Par contre, il s’est construit autour de cette date du 1er novembre une vérité historique façonnée depuis pratiquement les débuts de l’historiographie de la Guerre de Libération Nationale, il y a une quarantaine d’années. Depuis plus précisément la publication de l’ouvrage d’Yves Courrière. Elle fait du couple Monnerot les premières victimes et donc de l’Aurès le lieu premier du déclenchement de la Guerre de libération nationale.

Cet événement a en fait été pris en charge par la propagande du Gouvernement général et entrainé les autres faits antérieurs dans un quasi-oubli. Trente attentats nous a-t-on dit, trente actions armées, devrait-on dire. Regardons cette carte, en couleur et soyons clairs. C’est celle diffusée par la presse coloniale le 2 novembre. Donc il ne s’est rien passé à Oran, ni là où les actions n’ont pu avoir lieu. Cette carte est devenue quasi-officielle puisqu’elle est présentée dans nos musées. Ne pas reconnaître ce qui s’est passé à Oran, revient à est effacer les raisons qui ont conduit à l’exécution de Ali Chérif Cheriet.

L’histoire de la proclamation continue à faire des progrès. Nous avons enfin des précisions grâce aux témoignages des uns et des autres. C’est bien Boudiaf qui dicte le texte. Il obtient l’accord de ses camarades pour le contenu. On sait que pour la zone III (et non pour toute l’Algérie), et avec l’accord de Krim Belkacem, ces documents ont été ronéotés chez Zamoum en 2300 exemplaires pour l’Appel de l’ALN et 2100 pour la Proclamation et diffusé dans la région. Les autres membres du groupe reproduisent et font distribuer la Proclamation chacun dans sa zone. Il revient à Boudiaf de transmettre le texte aux Trois du Caire. C’est Ahmed Ben Bella qui en fait la lecture en arabe sur les ondes de Radio Le Caire. Hocine Aït Ahmed rapporte que bien qu’en arabe, le texte avait été transcrit en caractères latins.

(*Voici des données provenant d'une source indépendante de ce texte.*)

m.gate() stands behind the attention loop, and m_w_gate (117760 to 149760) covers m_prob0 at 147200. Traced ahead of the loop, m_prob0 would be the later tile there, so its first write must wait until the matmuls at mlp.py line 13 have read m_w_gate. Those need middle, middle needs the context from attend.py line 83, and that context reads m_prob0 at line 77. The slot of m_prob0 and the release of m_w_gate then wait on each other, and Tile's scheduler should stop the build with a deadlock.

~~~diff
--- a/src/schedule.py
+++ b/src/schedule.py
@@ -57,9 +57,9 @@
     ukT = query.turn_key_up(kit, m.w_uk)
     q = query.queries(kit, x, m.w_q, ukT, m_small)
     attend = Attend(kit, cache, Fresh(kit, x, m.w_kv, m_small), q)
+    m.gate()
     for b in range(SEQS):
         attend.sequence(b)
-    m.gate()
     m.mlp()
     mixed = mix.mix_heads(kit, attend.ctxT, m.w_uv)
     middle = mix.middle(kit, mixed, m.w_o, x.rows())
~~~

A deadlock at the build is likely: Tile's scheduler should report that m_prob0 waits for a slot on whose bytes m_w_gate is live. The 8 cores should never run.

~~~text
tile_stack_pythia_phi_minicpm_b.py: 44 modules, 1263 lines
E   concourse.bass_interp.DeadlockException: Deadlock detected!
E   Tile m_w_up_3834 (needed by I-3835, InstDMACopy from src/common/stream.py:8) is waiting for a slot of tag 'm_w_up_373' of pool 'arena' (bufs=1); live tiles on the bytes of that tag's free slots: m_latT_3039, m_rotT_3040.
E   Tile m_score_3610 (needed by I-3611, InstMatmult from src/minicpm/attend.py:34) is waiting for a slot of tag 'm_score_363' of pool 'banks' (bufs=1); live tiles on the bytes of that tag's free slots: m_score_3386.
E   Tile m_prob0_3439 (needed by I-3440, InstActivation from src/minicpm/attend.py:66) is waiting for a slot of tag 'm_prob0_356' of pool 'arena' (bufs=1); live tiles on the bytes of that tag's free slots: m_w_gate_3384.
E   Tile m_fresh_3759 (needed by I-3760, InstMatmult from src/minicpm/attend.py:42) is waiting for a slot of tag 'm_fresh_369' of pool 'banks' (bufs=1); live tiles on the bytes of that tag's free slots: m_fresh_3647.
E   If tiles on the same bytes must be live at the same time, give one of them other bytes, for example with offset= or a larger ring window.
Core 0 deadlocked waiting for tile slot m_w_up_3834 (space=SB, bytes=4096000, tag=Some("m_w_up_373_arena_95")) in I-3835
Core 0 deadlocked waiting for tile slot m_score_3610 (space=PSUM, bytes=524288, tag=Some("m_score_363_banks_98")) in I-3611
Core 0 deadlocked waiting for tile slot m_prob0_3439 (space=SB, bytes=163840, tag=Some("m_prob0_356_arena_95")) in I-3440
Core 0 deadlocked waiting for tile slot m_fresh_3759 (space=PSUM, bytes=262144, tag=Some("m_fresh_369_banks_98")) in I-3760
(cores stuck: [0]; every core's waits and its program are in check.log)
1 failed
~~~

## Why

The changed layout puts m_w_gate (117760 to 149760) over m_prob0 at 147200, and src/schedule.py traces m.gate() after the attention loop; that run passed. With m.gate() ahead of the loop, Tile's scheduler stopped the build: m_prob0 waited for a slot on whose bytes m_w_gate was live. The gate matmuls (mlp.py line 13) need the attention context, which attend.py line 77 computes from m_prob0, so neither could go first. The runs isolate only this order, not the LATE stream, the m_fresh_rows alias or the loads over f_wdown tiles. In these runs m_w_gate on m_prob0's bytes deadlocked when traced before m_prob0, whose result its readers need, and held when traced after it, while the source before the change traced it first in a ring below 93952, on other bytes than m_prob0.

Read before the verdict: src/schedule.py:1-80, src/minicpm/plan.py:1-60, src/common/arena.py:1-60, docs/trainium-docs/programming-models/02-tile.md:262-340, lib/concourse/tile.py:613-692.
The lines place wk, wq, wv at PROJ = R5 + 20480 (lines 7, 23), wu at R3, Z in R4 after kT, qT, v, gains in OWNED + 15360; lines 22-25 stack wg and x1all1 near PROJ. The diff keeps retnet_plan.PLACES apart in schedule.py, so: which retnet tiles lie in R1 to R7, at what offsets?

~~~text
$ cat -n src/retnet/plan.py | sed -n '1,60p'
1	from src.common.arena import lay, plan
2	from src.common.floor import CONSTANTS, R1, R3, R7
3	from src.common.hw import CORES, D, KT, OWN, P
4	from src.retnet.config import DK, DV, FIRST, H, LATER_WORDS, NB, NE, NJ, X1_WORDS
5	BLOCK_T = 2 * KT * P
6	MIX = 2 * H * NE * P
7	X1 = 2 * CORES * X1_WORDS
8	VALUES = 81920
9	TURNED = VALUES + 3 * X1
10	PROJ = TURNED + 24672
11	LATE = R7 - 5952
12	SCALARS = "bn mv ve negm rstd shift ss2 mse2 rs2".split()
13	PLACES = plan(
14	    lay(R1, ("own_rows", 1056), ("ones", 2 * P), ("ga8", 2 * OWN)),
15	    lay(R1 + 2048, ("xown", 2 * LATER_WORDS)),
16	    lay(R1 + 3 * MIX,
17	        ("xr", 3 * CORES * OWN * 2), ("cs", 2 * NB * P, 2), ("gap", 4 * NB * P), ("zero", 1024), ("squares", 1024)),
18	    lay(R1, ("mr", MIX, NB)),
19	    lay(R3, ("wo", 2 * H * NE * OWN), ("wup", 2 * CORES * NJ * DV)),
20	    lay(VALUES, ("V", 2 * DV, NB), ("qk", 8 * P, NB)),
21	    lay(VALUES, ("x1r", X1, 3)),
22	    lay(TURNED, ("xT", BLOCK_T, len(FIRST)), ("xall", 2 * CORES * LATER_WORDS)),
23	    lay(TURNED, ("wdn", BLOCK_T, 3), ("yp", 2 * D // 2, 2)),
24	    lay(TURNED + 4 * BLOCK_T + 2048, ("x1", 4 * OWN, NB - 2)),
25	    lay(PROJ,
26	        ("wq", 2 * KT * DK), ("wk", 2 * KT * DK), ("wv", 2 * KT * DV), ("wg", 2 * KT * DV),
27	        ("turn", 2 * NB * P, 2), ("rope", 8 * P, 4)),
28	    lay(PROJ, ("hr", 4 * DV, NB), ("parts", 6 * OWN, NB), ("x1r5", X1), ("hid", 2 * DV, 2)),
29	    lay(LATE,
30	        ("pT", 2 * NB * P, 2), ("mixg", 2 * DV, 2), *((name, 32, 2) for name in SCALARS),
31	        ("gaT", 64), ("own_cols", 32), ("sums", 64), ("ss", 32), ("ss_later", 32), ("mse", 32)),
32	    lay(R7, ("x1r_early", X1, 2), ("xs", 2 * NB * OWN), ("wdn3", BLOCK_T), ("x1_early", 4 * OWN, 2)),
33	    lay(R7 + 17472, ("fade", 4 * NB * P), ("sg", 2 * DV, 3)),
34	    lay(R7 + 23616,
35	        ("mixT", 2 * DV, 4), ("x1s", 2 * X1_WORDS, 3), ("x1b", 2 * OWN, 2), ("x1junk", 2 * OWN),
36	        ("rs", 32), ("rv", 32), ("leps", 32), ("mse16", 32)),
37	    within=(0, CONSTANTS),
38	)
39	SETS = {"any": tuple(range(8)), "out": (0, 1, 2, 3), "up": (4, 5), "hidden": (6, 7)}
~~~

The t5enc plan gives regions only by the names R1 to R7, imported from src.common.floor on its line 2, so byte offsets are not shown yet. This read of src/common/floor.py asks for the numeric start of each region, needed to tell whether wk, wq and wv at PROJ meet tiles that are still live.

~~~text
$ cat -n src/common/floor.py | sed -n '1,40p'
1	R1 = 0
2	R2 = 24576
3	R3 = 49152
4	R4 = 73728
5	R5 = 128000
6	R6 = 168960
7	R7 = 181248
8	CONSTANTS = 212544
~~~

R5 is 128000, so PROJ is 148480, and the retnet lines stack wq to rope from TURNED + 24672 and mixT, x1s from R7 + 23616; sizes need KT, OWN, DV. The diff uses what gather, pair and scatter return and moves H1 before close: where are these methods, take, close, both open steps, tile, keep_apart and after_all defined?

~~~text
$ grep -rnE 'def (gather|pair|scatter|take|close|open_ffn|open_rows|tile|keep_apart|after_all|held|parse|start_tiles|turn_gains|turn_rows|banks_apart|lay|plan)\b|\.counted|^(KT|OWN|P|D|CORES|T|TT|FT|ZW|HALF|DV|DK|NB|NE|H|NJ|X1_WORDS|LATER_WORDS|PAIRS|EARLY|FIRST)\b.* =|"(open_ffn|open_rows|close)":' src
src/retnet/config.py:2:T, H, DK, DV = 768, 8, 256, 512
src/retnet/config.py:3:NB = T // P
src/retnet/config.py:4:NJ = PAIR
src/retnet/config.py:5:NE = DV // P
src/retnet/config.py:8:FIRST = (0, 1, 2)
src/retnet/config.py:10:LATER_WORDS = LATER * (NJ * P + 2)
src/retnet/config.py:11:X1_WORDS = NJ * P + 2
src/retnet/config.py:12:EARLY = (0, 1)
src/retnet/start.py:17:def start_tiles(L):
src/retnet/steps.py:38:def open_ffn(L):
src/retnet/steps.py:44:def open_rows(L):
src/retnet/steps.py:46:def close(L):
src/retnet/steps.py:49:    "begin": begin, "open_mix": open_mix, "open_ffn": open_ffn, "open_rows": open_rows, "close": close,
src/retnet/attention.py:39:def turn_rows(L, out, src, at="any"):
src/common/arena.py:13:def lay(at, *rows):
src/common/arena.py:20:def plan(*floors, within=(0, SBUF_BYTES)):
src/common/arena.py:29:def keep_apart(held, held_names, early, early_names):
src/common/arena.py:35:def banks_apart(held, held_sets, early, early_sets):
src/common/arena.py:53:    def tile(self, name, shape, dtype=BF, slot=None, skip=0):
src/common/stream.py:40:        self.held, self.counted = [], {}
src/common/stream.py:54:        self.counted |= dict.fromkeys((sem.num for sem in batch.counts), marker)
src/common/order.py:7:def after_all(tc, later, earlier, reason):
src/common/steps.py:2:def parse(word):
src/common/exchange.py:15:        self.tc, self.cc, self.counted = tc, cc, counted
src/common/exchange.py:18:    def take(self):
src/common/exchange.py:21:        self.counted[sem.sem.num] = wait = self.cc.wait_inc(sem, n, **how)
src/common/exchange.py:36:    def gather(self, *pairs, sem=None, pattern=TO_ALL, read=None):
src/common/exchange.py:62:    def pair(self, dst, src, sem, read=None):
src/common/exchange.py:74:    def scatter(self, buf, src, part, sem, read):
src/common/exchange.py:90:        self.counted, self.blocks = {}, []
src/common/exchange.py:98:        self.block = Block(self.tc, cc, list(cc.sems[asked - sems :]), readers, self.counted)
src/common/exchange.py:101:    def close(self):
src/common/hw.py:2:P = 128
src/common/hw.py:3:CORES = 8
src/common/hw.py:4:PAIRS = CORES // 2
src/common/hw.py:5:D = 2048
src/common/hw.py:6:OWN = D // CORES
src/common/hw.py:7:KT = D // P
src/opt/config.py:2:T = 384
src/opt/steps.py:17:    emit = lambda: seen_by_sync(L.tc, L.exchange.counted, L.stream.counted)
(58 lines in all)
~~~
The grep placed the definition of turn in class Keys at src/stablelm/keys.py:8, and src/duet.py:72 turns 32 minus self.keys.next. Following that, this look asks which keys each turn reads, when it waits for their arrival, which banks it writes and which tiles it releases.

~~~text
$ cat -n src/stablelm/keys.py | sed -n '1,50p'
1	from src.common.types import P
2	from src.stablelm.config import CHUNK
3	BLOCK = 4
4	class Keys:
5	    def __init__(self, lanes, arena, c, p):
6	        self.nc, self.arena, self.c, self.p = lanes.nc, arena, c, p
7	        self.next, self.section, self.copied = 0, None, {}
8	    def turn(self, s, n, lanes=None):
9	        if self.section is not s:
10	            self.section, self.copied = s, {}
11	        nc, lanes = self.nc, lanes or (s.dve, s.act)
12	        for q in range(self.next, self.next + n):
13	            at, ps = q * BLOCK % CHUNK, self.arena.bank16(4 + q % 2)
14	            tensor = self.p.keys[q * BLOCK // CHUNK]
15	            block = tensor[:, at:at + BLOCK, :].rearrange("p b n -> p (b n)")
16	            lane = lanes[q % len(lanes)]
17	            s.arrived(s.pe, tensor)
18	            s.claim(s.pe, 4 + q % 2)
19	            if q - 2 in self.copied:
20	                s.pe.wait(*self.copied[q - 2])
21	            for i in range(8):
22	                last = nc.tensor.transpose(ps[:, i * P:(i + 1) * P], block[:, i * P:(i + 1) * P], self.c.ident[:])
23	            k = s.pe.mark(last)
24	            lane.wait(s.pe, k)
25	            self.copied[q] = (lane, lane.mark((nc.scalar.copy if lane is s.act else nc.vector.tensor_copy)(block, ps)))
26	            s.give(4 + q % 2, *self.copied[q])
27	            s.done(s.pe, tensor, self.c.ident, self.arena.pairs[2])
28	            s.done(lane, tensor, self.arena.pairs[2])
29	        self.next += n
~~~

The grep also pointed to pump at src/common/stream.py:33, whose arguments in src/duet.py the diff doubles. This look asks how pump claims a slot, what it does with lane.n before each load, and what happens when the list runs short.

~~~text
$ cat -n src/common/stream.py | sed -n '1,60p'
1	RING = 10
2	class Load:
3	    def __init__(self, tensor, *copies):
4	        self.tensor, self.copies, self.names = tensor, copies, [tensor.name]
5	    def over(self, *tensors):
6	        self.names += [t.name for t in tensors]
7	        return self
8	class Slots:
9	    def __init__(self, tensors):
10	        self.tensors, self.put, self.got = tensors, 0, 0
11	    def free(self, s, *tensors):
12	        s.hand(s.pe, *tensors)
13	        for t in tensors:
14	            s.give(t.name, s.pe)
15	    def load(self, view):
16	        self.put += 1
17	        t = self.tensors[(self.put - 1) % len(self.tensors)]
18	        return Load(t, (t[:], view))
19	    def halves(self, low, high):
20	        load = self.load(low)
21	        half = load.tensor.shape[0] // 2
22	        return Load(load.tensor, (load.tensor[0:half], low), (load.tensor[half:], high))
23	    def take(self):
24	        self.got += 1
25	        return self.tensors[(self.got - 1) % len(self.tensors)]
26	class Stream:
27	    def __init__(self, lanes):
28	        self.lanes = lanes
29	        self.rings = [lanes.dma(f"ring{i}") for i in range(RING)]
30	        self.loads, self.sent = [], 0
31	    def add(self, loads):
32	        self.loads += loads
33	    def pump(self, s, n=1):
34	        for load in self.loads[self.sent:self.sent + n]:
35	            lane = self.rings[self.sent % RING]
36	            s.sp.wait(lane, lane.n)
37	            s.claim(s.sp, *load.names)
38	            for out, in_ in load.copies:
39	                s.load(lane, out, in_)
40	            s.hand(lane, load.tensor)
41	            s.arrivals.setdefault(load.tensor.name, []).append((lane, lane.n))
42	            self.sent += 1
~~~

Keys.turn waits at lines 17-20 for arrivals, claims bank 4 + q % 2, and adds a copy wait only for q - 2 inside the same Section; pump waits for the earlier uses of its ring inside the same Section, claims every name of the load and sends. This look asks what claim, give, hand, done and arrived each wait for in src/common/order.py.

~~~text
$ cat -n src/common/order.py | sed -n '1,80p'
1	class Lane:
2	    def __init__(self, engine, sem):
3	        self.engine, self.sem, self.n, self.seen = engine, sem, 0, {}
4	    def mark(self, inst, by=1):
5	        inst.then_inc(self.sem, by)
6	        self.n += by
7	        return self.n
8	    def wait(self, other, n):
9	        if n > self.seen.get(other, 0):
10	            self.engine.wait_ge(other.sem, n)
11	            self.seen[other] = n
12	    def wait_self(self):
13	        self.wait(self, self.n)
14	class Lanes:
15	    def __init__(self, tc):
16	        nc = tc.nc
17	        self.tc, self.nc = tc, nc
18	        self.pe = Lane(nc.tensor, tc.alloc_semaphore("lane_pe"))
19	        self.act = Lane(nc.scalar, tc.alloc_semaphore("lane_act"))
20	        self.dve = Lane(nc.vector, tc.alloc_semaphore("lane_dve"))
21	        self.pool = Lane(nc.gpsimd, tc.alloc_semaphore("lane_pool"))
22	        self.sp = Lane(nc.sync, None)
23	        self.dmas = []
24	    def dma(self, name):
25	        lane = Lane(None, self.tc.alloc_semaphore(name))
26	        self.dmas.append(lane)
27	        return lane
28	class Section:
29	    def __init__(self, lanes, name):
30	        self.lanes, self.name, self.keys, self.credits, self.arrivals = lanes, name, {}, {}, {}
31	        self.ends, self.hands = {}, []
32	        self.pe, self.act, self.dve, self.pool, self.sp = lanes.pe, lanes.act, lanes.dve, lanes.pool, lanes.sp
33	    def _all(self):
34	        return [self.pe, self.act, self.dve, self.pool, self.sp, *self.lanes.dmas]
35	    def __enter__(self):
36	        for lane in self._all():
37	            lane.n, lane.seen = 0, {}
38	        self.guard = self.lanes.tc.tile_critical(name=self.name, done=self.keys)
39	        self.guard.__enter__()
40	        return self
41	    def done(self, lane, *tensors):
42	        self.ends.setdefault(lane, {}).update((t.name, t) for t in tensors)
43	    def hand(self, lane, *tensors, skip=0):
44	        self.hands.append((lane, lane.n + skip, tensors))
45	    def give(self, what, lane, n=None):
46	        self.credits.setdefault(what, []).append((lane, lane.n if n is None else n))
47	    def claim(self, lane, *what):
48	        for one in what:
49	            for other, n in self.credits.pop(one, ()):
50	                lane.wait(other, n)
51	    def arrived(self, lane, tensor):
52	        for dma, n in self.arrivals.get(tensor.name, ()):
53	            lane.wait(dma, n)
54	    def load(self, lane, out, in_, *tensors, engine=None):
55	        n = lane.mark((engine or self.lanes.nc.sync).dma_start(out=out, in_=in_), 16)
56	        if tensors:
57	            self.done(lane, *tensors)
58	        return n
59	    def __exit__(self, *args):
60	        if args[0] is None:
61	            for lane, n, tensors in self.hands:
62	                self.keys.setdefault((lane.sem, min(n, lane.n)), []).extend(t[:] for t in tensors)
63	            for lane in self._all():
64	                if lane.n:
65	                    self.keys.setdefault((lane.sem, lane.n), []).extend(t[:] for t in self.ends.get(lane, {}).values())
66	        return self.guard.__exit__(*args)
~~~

Des vraies mauvaises questions hantent notre société du fait d’ailleurs des dividendes escomptés. Malheureusement des historiens se laissent entraîner dans ces pseudo-débats : qui a tiré la première balle ? Quelle est la wilaya qui a payé le plus lourd tribut ? Alors qu’il nous reste à multiplier les études locales, ville par ville, zone par zone.

Il nous reste à comprendre pourquoi 5 zones alors qu’ils étaient 6 et que le territoire était divisé en trois départements pour le Nord ? Pourquoi les départements d’Alger et de Constantine ont-ils été divisés en deux zones ? Pourquoi l’Algérois Didouche se retrouve-t-il dans le Nord Constantinois et le Constantinois Bitat est-il désigné pour l’Algérois ? Les propositions de réponses en fait des hypothèses existent.

D’autres, nées du développement de la Guerre de Libération nationale sont « sagement » évitées et particulièrement celle des harkis ? Où les premières harkas ont-elles été créées ? La thèse du peuple uni et impatient ? La place de certains maquis MNA ? Le rôle des soldats et officiers algériens dans l’ALN ?

Enfin, mais ailleurs, des personnes, a priori animées de bonnes intentions essaient d’ouvrir un nouveau débat : les choses auraient-elles pu se dérouler autrement ? Le 1er novembre aurait-il pu être évité ? En d’autres termes une solution à la sud-africaine était-elle possible en Algérie ? Il se trouve que le colonialisme, qui est consubstantiel au racisme, le système colonial qui ne peut fonctionner que dans le déni de droit, n’est pas soluble dans la démocratie. L’État colonial n’est compatible, ni avec l’égalité, ni avec la liberté et encore moins avec la fraternité.

Les faits sont là et les faits sont têtus. On ne réécrit pas l’histoire et comme le disait si bien l’historien anglais Moses Finley : «  ce n’est pas l’histoire qu’il faut changer, mais le monde ». Le 1er novembre, cette étincelle qui a fini par mettre le feu à la prairie a apporté sa part au changement du monde. C’est, en ce sens, qu’il est pour nous un événement fondateur, un marqueur de notre identité nationale.

Les questions restent entières en ce qui concerne les rapports que notre société a établis avec ce qui s’est passé dans la nuit du 31 octobre au 1er novembre 1954 et au cours de cette journée.